WHAT THIS TASK INVOLVES: Look through the records below for the line with "-565,15 +590,16 @@" and the line with "act_hi(h, j)", then return those lines and all lines between, exactly.
======== PROVIDED DATA
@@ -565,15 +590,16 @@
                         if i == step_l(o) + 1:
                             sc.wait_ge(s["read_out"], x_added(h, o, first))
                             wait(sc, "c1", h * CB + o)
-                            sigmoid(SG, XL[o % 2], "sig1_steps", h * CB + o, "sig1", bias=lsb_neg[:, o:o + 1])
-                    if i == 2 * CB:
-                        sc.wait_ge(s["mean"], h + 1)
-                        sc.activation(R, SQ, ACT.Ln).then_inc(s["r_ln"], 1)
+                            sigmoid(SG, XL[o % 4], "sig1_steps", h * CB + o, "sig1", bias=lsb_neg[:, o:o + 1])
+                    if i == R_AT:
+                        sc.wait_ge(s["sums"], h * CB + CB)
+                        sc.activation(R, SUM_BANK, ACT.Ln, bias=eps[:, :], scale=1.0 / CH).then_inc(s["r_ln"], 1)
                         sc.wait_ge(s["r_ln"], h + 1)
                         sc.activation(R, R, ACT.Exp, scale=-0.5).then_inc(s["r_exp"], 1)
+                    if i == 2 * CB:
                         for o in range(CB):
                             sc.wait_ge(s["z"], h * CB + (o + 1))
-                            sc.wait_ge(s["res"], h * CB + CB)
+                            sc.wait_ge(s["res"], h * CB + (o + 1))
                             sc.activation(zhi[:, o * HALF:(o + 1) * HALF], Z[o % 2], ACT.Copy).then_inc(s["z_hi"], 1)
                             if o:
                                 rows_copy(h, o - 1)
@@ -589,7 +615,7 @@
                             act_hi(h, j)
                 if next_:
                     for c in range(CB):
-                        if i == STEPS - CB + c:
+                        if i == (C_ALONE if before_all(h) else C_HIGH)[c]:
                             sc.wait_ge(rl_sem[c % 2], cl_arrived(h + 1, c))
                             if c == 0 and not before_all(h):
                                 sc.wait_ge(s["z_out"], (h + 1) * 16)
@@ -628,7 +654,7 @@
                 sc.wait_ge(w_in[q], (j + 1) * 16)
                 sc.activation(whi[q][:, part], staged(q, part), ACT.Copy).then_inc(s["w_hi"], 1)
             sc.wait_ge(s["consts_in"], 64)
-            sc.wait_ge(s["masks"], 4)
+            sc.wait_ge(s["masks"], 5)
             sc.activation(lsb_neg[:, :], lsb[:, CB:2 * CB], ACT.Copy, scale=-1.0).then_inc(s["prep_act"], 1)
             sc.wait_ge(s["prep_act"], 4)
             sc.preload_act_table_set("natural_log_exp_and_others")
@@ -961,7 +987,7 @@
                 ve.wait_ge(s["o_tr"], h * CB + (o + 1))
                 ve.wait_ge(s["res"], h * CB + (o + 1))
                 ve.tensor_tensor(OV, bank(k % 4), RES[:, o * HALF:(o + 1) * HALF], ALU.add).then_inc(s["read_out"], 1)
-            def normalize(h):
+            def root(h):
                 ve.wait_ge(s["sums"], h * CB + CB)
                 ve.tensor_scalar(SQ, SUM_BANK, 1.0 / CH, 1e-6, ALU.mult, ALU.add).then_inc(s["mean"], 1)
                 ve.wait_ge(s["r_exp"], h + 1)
================
======== PROVIDED DATA
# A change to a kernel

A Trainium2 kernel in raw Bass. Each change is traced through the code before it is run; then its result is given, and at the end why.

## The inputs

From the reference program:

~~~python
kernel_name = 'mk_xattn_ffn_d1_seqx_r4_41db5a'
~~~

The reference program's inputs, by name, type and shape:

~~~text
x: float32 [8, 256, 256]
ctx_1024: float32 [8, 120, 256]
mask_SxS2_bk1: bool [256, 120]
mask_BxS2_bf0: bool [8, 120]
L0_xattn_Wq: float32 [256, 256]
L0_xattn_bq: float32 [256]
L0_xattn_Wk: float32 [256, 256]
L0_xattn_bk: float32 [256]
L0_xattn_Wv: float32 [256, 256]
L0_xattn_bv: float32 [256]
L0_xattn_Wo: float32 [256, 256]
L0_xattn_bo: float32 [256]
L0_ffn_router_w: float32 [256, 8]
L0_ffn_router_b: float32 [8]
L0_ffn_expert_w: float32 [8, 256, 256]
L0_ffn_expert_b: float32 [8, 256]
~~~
================
======== PROVIDED DATA
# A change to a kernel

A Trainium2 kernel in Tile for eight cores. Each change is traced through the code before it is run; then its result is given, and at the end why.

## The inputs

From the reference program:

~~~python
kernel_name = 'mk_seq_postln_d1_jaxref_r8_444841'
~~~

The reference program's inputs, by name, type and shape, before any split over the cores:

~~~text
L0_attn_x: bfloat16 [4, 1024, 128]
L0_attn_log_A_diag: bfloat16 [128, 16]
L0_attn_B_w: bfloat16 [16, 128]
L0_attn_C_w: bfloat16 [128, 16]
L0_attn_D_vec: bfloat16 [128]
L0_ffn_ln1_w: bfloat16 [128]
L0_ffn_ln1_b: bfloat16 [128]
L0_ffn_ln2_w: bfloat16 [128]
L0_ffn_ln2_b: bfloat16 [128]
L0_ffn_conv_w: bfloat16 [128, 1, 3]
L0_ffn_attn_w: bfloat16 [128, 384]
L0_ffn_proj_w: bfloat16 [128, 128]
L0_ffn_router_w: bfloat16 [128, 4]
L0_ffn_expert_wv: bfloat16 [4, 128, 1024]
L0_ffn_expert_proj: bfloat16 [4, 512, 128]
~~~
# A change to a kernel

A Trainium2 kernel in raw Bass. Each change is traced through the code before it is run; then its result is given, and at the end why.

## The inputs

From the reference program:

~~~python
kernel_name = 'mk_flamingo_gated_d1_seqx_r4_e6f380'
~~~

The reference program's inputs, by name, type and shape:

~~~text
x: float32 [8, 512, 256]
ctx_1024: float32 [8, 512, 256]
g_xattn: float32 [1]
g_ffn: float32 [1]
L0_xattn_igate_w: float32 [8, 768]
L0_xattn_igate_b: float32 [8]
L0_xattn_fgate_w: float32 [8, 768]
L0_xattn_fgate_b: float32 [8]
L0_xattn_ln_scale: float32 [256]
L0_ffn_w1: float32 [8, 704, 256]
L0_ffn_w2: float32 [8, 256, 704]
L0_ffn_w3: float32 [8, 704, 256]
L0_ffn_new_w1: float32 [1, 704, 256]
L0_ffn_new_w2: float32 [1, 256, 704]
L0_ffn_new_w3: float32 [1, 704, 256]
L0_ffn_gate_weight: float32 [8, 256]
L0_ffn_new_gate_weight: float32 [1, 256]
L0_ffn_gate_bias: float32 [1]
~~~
================
RESPONSE TO THE TASK:
@@ -565,15 +590,16 @@
                         if i == step_l(o) + 1:
                             sc.wait_ge(s["read_out"], x_added(h, o, first))
                             wait(sc, "c1", h * CB + o)
-                            sigmoid(SG, XL[o % 2], "sig1_steps", h * CB + o, "sig1", bias=lsb_neg[:, o:o + 1])
-                    if i == 2 * CB:
-                        sc.wait_ge(s["mean"], h + 1)
-                        sc.activation(R, SQ, ACT.Ln).then_inc(s["r_ln"], 1)
+                            sigmoid(SG, XL[o % 4], "sig1_steps", h * CB + o, "sig1", bias=lsb_neg[:, o:o + 1])
+                    if i == R_AT:
+                        sc.wait_ge(s["sums"], h * CB + CB)
+                        sc.activation(R, SUM_BANK, ACT.Ln, bias=eps[:, :], scale=1.0 / CH).then_inc(s["r_ln"], 1)
                         sc.wait_ge(s["r_ln"], h + 1)
                         sc.activation(R, R, ACT.Exp, scale=-0.5).then_inc(s["r_exp"], 1)
+                    if i == 2 * CB:
                         for o in range(CB):
                             sc.wait_ge(s["z"], h * CB + (o + 1))
-                            sc.wait_ge(s["res"], h * CB + CB)
+                            sc.wait_ge(s["res"], h * CB + (o + 1))
                             sc.activation(zhi[:, o * HALF:(o + 1) * HALF], Z[o % 2], ACT.Copy).then_inc(s["z_hi"], 1)
                             if o:
                                 rows_copy(h, o - 1)
@@ -589,7 +615,7 @@
                             act_hi(h, j)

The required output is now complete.